The second is a place-value lookup approach:
- precompute Roman strings for the thousands digit
- precompute Roman strings for the hundreds digit
- precompute Roman strings for the tens digit
- precompute Roman strings for the ones digit
Then index into those four tables and concatenate the results. That version is also optimal for this problem and can be slightly shorter, but the greedy table is usually the better interview answer because it shows the rule behind the notation rather than hardcoding digit buckets.
Python solution
from typing import List, Tuple
ROMAN_VALUE_SYMBOL_PAIRS: List[Tuple[int, str]] = [
(1000, "M"),
(900, "CM"),
(500, "D"),
(400, "CD"),
(100, "C"),
(90, "XC"),
(50, "L"),
(40, "XL"),
(10, "X"),
(9, "IX"),
(5, "V"),
(4, "IV"),
(1, "I"),
]
def convert_integer_to_roman(number: int) -> str:
"""Convert a positive integer in the range 1..3999 to Roman numerals."""
if not 1 <= number <= 3999:
raise ValueError("Roman numeral conversion expects 1 <= number <= 3999.")
remaining_value = number
roman_parts: List[str] = []
for value, symbol in ROMAN_VALUE_SYMBOL_PAIRS:
if remaining_value == 0:
break
# Emit the current Roman block as many times as it fits.
symbol_count = remaining_value // value
if symbol_count == 0:
continue
roman_parts.append(symbol * symbol_count)

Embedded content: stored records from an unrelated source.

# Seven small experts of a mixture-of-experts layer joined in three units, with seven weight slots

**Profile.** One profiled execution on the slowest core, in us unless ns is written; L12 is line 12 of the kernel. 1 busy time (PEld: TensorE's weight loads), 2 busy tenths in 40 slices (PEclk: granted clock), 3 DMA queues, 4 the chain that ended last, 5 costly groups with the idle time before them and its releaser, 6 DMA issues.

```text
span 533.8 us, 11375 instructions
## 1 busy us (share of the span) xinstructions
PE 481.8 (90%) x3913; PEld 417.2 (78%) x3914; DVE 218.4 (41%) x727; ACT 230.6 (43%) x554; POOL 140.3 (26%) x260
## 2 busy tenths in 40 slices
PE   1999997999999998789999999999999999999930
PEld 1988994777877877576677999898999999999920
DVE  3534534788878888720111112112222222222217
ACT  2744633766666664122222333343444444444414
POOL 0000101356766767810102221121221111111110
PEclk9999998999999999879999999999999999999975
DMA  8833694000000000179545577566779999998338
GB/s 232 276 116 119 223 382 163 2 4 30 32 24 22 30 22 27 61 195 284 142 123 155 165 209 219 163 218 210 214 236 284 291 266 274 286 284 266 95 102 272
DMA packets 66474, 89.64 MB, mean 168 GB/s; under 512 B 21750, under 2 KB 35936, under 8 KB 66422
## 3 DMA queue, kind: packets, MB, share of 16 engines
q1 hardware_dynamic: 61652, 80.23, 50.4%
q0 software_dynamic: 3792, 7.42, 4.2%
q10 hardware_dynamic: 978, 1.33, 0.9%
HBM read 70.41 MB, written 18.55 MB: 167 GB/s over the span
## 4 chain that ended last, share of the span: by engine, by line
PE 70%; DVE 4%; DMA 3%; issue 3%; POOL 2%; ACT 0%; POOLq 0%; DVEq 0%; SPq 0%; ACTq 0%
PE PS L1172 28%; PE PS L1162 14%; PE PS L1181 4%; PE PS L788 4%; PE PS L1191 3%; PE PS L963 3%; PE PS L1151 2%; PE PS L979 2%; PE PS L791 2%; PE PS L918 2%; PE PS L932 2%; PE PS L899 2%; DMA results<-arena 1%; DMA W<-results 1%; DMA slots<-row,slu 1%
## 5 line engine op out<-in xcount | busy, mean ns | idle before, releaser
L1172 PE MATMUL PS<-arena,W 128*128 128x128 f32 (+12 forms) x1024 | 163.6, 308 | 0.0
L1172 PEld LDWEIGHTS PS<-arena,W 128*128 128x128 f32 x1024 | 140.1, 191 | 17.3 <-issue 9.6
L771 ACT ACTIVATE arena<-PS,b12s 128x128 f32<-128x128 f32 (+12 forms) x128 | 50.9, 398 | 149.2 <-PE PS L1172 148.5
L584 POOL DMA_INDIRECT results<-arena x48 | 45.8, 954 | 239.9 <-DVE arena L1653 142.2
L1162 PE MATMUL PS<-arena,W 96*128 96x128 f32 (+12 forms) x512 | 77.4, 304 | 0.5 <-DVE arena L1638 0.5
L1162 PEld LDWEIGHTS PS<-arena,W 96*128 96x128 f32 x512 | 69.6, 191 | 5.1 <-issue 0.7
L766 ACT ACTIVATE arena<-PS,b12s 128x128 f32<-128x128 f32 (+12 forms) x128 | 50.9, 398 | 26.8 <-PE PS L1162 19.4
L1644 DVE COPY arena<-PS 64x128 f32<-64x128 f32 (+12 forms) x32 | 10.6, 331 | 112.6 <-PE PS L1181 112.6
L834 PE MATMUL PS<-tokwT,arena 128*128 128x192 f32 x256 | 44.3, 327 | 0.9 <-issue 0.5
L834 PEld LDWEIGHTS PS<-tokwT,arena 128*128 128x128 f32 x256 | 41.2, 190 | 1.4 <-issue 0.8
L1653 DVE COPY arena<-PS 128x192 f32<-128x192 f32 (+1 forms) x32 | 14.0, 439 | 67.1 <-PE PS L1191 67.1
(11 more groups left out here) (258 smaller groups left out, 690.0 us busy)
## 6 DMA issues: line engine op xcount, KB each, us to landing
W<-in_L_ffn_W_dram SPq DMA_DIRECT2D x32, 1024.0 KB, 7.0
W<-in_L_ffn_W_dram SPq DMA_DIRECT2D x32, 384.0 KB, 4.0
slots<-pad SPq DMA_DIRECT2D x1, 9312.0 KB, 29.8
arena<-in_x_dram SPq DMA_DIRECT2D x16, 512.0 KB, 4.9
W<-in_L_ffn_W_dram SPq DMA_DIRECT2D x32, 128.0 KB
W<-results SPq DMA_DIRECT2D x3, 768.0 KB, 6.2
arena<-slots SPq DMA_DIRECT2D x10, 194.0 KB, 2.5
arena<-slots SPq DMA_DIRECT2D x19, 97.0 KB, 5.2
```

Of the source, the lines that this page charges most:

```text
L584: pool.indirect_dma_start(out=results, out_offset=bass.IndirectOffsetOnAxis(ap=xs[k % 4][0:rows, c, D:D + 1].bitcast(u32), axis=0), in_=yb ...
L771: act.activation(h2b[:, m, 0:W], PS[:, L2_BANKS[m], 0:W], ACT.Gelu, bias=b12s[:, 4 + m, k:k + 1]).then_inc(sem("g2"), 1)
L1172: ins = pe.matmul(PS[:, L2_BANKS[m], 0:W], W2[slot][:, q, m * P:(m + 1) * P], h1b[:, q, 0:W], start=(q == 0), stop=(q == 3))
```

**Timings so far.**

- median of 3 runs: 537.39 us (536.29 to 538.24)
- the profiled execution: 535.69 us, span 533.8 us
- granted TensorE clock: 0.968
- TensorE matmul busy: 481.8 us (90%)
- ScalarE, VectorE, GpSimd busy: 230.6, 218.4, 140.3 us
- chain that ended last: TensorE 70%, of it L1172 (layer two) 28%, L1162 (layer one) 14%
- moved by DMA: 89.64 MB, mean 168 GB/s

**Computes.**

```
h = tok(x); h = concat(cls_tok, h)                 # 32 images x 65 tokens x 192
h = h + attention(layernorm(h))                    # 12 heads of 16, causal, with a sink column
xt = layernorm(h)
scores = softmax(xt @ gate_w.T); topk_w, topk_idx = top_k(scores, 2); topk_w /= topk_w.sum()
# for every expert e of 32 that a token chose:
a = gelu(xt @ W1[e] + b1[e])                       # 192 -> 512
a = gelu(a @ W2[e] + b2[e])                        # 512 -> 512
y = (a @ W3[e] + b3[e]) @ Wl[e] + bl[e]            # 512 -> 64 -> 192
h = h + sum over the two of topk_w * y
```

remaining_value -= value * symbol_count
return "".join(roman_parts)
class Solution:
def intToRoman(self, num: int) -> str:
return convert_integer_to_roman(num)Interview follow-ups
What if the interviewer asks for the reverse conversion, Roman to Integer?
Then the clean approach is to scan from left to right and compare each symbol with the one after it. If the current symbol is smaller than the next one, subtract it; otherwise add it. That works because subtractive notation only appears when a smaller symbol precedes a larger one, such as I before V or X before C.

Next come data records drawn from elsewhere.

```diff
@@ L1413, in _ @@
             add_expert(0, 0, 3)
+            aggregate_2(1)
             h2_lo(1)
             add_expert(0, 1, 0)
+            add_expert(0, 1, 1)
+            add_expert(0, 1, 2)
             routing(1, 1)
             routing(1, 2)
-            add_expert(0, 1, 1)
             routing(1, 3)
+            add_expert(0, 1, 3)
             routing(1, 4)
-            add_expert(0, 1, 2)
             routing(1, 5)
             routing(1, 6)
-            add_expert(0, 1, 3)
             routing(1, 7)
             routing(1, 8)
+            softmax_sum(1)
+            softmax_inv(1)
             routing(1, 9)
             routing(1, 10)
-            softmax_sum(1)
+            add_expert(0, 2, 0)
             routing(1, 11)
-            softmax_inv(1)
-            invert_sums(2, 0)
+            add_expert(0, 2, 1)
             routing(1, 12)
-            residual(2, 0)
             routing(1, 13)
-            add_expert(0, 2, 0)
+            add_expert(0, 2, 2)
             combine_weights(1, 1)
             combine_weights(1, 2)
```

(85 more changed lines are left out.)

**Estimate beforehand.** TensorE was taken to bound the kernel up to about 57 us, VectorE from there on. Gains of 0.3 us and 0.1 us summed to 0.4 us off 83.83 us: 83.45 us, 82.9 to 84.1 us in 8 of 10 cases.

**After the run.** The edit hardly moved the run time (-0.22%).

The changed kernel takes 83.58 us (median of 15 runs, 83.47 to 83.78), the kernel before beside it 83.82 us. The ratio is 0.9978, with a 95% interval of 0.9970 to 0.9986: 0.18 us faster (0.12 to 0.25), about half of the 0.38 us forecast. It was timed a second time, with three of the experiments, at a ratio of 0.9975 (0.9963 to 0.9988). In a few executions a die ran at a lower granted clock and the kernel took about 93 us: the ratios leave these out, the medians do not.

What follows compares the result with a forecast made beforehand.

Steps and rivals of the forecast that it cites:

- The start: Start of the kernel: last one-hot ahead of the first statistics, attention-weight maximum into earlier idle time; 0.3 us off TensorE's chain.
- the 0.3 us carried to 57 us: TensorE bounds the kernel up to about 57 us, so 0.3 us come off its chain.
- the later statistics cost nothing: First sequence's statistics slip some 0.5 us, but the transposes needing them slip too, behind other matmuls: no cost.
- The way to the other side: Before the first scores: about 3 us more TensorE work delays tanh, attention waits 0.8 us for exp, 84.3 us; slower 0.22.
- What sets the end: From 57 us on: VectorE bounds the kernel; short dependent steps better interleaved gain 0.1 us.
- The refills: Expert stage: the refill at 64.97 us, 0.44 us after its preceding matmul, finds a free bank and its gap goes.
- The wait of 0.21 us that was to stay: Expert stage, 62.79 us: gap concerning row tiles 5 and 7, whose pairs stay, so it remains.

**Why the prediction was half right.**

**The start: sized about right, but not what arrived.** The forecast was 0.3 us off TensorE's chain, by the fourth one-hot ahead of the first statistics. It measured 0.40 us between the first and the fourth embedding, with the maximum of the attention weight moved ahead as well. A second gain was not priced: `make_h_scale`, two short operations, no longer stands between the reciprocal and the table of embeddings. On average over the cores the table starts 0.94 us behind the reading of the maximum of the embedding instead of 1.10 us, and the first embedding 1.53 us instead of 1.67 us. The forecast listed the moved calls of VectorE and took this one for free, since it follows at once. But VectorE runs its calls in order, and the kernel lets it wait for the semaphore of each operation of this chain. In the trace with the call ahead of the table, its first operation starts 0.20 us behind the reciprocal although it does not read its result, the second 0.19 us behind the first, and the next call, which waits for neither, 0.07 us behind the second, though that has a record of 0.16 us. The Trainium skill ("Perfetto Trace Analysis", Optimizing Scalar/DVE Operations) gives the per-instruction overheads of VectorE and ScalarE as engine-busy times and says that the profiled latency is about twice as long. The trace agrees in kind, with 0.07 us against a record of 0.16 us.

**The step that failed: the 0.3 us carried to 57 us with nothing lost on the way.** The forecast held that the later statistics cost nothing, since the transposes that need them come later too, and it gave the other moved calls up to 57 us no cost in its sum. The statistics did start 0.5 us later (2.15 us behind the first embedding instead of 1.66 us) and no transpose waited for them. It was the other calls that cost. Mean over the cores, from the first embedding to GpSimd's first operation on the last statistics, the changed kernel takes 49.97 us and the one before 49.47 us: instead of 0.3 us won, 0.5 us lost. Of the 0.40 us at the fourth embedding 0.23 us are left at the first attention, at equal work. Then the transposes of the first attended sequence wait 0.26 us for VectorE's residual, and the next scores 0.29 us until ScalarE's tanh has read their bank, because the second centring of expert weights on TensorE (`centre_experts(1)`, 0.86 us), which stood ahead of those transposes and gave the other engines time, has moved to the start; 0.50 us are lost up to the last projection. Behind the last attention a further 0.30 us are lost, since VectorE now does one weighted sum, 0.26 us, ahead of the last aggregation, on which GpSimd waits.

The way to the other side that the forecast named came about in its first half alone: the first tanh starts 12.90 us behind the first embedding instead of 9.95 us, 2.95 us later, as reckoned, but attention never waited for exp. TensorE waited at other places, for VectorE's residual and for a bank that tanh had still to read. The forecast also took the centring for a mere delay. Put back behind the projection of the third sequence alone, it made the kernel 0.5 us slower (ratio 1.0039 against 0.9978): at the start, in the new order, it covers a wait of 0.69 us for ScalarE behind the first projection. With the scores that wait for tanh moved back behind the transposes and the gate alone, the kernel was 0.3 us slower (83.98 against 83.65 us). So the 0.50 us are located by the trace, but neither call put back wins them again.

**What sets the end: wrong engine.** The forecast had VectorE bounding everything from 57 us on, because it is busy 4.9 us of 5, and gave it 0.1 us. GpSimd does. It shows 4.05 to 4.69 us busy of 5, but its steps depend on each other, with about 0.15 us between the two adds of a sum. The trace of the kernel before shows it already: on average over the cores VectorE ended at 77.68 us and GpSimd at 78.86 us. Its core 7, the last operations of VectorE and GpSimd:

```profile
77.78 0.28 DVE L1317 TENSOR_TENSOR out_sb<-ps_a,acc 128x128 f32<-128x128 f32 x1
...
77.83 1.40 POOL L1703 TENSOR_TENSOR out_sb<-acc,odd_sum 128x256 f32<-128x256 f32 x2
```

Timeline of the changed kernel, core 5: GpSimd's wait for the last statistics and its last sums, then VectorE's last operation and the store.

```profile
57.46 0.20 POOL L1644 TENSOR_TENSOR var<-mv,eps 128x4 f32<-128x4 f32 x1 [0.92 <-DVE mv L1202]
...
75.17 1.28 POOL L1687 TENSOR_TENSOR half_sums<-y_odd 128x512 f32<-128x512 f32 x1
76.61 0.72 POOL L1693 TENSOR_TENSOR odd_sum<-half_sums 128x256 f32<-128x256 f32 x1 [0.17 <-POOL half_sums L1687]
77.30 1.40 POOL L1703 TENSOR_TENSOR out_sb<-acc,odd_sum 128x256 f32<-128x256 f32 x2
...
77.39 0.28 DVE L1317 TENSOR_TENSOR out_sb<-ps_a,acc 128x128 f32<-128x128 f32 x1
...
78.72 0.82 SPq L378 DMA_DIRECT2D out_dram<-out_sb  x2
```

The time complexity is linear in the string length and the extra space is O(1). This is a good follow-up because it checks whether the candidate understands the structure of Roman numerals in both directions, not just how to memorize one mapping table.
How would you validate invalid Roman numerals instead of assuming the input is well-formed?
A production parser usually needs more than simple addition and subtraction. It must reject illegal repetitions like VV, invalid subtractive pairs like IL, and malformed ordering patterns.
One practical strategy is to parse the Roman numeral to an integer, convert that integer back to a canonical Roman numeral with the same conversion function, and compare the rebuilt string with the original input. If they differ, the original string was not in canonical form. That keeps the logic simple and centralizes the formatting rules in one place, though it adds an extra conversion pass.
What changes if the numeral system must support values larger than 3999?
The LeetCode problem avoids that complication by capping the input at 3999, which fits the standard Roman symbols. If the system must go beyond that, the first thing to decide is the notation rule: some variants use overlines to mean multiplication by 1000, while others define nonstandard extensions.
Once the notation is defined, the same greedy-table design still works. The table just needs more value-symbol pairs. The tradeoff is not algorithmic complexity; it is making sure the symbol set and formatting rules are specified clearly enough that there is still one canonical representation for each number.
Practical takeaway
The simplest way to remember this problem is: Roman numeral conversion is just greedy subtraction over a table that already includes the subtractive forms.
If the symbol table is correct and ordered from largest to smallest, the implementation stays short, readable, and robust.